Mojibake in JavaFX (works fine in Netbeans)


Working on a simple translator project in Netbeans using JavaFX. Running it from Netbeans, it compiles and works perfectly. No rendering issues:

appearance when launched from Netbeans

But when running the same executable ([project-folder]\dist\Translator.jar):

mojibake in \dist\Translator.jar

Mojibake. Same thing for ([project-folder]\dist\run##########\Translator.jar):

mojibake in \dist\run##########\Translator.jar

There are four places the text could be misformatted: a list of terms is sent to the translator, which uses a web service to retrieve the translations (1). These are then cached in files (2), and are loaded by a parser (3), which makes data available for display in the JavaFX window (4). I've inspected the files and they're valid UTF-8, and the parser only runs when it's loading an existing file, which a new deployment wouldn't have any of. So I've narrowed it down to the display in the JavaFX window.


Solution

  • I'm sorry my question wasn't fantastic, but I've come across many people with similar issues and it was hard to isolate the specific case for mine.

    The crux of the issue is that Netbeans will automatically execute all JVM sessions with UTF-8 as the default encoding (as far as I'm aware). Normally this isn't an issue, but when working with languages that take advantage of disputed codepoints within the UTF-8 specification, this will likely guarantee mojibake will be spat out by any JVM that uses an encoding other than UTF-8. This is a majority of them, because the JVM specification says that the best practice is to use the host system's encoding, which is frequently not UTF-8.
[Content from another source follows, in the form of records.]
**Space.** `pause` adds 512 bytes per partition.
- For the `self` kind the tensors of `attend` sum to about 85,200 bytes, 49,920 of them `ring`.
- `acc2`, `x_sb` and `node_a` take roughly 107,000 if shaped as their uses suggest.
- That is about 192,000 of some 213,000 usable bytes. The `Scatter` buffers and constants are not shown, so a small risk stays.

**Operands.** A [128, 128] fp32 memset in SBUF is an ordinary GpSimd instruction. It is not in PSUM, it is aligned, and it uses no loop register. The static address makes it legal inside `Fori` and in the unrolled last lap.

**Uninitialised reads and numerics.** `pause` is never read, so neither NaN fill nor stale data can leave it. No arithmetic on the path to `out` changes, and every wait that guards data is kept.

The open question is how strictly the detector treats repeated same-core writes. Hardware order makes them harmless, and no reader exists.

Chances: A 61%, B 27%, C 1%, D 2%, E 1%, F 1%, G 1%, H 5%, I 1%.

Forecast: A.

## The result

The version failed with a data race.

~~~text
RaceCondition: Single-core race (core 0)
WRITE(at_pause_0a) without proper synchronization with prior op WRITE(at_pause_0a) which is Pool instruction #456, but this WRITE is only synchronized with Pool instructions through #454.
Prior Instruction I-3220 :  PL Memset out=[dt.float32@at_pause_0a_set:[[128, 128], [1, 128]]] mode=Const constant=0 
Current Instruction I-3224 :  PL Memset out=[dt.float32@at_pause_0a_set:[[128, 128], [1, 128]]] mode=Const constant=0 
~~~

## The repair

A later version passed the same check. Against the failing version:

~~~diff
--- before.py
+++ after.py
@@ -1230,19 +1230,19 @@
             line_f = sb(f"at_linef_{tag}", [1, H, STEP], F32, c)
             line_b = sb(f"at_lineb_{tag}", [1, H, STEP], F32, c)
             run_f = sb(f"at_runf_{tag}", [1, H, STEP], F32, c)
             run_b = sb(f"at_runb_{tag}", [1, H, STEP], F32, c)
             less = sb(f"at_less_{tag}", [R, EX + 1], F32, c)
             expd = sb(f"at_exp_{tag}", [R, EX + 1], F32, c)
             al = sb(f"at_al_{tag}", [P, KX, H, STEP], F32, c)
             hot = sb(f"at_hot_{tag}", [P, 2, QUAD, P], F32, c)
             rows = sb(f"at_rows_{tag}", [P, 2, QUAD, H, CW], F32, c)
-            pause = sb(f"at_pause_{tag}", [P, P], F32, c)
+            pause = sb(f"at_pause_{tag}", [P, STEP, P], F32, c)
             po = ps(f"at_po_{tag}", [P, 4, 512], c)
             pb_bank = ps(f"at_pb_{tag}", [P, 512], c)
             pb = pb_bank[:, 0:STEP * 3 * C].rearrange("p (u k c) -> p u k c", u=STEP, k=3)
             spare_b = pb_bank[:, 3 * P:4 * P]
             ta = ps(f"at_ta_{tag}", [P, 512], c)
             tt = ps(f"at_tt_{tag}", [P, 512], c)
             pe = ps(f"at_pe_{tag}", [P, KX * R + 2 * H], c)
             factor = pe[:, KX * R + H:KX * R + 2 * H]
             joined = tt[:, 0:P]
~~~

    The question Java compiler platform file encoding problem helped me to address the issue. Since I don't have access to the JVM arguments for every system my code will run on (which seems unrealistic), the solution below is what I personally opted for.

    /**
     * Converts a string from the system default encoding into UTF-8.
     * This fixes rendering issues for UTF-8 characters where the default
     * encoding would yield mojibake.  Should be run against any Strings that
     * will be displayed to the end user directly that may contain UTF-8
     * characters.
     * 
     * @param string    The String to be re-encoded.
     * @return          the re-encoded string
     */
    public static String convertToUTF8(String string){
        return new String(string.getBytes(Charset.defaultCharset()), Charset.forName("UTF-8"));
    }
    

    A simple little method that gets the job done, called as necessary.